### [What you will do]
All entries below must be given again word for word.

### [Data items]
__________

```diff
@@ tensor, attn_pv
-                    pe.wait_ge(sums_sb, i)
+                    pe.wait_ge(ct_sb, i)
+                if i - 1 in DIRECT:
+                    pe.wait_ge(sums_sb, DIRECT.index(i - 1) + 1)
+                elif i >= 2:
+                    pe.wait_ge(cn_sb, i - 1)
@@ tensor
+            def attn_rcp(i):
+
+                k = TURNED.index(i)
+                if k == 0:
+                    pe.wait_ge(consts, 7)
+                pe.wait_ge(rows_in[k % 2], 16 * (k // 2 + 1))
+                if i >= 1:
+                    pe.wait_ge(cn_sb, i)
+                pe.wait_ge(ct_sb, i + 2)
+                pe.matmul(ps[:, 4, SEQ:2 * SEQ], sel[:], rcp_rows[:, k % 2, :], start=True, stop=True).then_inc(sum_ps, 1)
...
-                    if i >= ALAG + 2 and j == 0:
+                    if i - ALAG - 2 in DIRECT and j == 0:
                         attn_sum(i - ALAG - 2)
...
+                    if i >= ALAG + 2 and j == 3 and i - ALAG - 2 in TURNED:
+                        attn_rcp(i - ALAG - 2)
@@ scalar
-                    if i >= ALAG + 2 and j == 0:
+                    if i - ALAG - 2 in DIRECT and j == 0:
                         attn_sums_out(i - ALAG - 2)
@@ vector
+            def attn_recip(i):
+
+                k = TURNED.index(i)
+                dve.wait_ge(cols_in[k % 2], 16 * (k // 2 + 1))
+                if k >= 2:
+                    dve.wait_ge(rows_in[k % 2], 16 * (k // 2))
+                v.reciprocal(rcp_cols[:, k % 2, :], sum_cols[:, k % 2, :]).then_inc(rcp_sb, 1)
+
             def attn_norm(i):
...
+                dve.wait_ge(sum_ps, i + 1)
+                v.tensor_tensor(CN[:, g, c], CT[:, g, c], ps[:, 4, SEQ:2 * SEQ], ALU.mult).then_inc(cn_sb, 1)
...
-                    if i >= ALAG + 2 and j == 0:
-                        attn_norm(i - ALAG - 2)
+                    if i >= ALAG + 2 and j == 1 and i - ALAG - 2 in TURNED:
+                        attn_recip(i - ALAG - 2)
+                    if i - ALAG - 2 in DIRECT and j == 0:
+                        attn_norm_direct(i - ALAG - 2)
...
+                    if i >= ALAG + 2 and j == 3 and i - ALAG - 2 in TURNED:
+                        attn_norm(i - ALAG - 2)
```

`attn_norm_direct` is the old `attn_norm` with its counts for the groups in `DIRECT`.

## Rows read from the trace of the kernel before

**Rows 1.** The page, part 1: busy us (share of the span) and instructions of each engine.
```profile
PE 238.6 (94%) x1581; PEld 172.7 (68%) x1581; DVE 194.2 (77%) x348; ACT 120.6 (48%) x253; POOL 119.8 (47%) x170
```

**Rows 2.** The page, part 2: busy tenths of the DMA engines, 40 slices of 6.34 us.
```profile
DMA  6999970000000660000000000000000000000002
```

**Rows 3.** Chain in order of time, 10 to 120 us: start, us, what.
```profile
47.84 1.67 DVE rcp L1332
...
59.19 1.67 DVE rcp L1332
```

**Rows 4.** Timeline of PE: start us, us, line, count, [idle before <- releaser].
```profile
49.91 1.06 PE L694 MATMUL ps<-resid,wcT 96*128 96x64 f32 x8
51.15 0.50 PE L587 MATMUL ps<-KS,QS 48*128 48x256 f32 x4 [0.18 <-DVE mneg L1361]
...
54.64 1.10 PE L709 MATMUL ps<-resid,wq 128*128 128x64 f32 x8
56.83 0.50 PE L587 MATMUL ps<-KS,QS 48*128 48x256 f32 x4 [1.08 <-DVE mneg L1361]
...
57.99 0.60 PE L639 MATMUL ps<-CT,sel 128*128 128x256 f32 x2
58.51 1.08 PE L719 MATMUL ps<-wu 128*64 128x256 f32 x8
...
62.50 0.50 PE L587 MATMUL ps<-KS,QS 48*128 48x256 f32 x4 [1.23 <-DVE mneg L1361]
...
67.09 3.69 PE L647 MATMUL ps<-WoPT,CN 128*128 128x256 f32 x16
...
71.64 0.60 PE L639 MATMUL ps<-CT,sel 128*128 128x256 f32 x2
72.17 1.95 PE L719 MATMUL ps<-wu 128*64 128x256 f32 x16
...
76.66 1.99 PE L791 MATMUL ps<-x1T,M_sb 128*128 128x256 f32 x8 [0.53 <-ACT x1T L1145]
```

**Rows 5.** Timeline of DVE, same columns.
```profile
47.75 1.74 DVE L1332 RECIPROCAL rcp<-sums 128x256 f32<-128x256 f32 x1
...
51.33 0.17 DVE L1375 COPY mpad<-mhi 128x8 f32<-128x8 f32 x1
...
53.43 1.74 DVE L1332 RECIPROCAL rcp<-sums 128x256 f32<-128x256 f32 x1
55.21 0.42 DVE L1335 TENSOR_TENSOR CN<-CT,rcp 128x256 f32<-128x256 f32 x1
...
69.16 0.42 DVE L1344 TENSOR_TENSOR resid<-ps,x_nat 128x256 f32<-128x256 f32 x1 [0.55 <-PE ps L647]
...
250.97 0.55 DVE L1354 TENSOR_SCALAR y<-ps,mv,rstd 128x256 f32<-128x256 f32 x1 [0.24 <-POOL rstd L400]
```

__________

### [Solution to the exercise]
```diff
@@ tensor, attn_pv
-                    pe.wait_ge(sums_sb, i)
+                    pe.wait_ge(ct_sb, i)
+                if i - 1 in DIRECT:
+                    pe.wait_ge(sums_sb, DIRECT.index(i - 1) + 1)
+                elif i >= 2:
+                    pe.wait_ge(cn_sb, i - 1)
@@ tensor
+            def attn_rcp(i):
+
+                k = TURNED.index(i)
+                if k == 0:
+                    pe.wait_ge(consts, 7)
+                pe.wait_ge(rows_in[k % 2], 16 * (k // 2 + 1))
+                if i >= 1:
+                    pe.wait_ge(cn_sb, i)
+                pe.wait_ge(ct_sb, i + 2)
+                pe.matmul(ps[:, 4, SEQ:2 * SEQ], sel[:], rcp_rows[:, k % 2, :], start=True, stop=True).then_inc(sum_ps, 1)
...
-                    if i >= ALAG + 2 and j == 0:
+                    if i - ALAG - 2 in DIRECT and j == 0:
                         attn_sum(i - ALAG - 2)
...
+                    if i >= ALAG + 2 and j == 3 and i - ALAG - 2 in TURNED:
+                        attn_rcp(i - ALAG - 2)
@@ scalar
-                    if i >= ALAG + 2 and j == 0:
+                    if i - ALAG - 2 in DIRECT and j == 0:
                         attn_sums_out(i - ALAG - 2)
@@ vector
+            def attn_recip(i):
+
+                k = TURNED.index(i)
+                dve.wait_ge(cols_in[k % 2], 16 * (k // 2 + 1))
+                if k >= 2:
+                    dve.wait_ge(rows_in[k % 2], 16 * (k // 2))
+                v.reciprocal(rcp_cols[:, k % 2, :], sum_cols[:, k % 2, :]).then_inc(rcp_sb, 1)
+
             def attn_norm(i):
...
+                dve.wait_ge(sum_ps, i + 1)
+                v.tensor_tensor(CN[:, g, c], CT[:, g, c], ps[:, 4, SEQ:2 * SEQ], ALU.mult).then_inc(cn_sb, 1)
...
-                    if i >= ALAG + 2 and j == 0:
-                        attn_norm(i - ALAG - 2)
+                    if i >= ALAG + 2 and j == 1 and i - ALAG - 2 in TURNED:
+                        attn_recip(i - ALAG - 2)
+                    if i - ALAG - 2 in DIRECT and j == 0:
+                        attn_norm_direct(i - ALAG - 2)
...
+                    if i >= ALAG + 2 and j == 3 and i - ALAG - 2 in TURNED:
+                        attn_norm(i - ALAG - 2)
```

`attn_norm_direct` is the old `attn_norm` with its counts for the groups in `DIRECT`.

## Rows read from the trace of the kernel before

**Rows 1.** The page, part 1: busy us (share of the span) and instructions of each engine.
```profile
PE 238.6 (94%) x1581; PEld 172.7 (68%) x1581; DVE 194.2 (77%) x348; ACT 120.6 (48%) x253; POOL 119.8 (47%) x170
```

**Rows 2.** The page, part 2: busy tenths of the DMA engines, 40 slices of 6.34 us.
```profile
DMA  6999970000000660000000000000000000000002
```

**Rows 3.** Chain in order of time, 10 to 120 us: start, us, what.
```profile
47.84 1.67 DVE rcp L1332
...
59.19 1.67 DVE rcp L1332
```

**Rows 4.** Timeline of PE: start us, us, line, count, [idle before <- releaser].
```profile
49.91 1.06 PE L694 MATMUL ps<-resid,wcT 96*128 96x64 f32 x8
51.15 0.50 PE L587 MATMUL ps<-KS,QS 48*128 48x256 f32 x4 [0.18 <-DVE mneg L1361]
...
54.64 1.10 PE L709 MATMUL ps<-resid,wq 128*128 128x64 f32 x8
56.83 0.50 PE L587 MATMUL ps<-KS,QS 48*128 48x256 f32 x4 [1.08 <-DVE mneg L1361]
...
57.99 0.60 PE L639 MATMUL ps<-CT,sel 128*128 128x256 f32 x2
58.51 1.08 PE L719 MATMUL ps<-wu 128*64 128x256 f32 x8
...
62.50 0.50 PE L587 MATMUL ps<-KS,QS 48*128 48x256 f32 x4 [1.23 <-DVE mneg L1361]
...
67.09 3.69 PE L647 MATMUL ps<-WoPT,CN 128*128 128x256 f32 x16
...
71.64 0.60 PE L639 MATMUL ps<-CT,sel 128*128 128x256 f32 x2
72.17 1.95 PE L719 MATMUL ps<-wu 128*64 128x256 f32 x16
...
76.66 1.99 PE L791 MATMUL ps<-x1T,M_sb 128*128 128x256 f32 x8 [0.53 <-ACT x1T L1145]
```

**Rows 5.** Timeline of DVE, same columns.
```profile
47.75 1.74 DVE L1332 RECIPROCAL rcp<-sums 128x256 f32<-128x256 f32 x1
...
51.33 0.17 DVE L1375 COPY mpad<-mhi 128x8 f32<-128x8 f32 x1
...
53.43 1.74 DVE L1332 RECIPROCAL rcp<-sums 128x256 f32<-128x256 f32 x1
55.21 0.42 DVE L1335 TENSOR_TENSOR CN<-CT,rcp 128x256 f32<-128x256 f32 x1
...
69.16 0.42 DVE L1344 TENSOR_TENSOR resid<-ps,x_nat 128x256 f32<-128x256 f32 x1 [0.55 <-PE ps L647]
...
250.97 0.55 DVE L1354 TENSOR_SCALAR y<-ps,mv,rstd 128x256 f32<-128x256 f32 x1 [0.24 <-POOL rstd L400]
```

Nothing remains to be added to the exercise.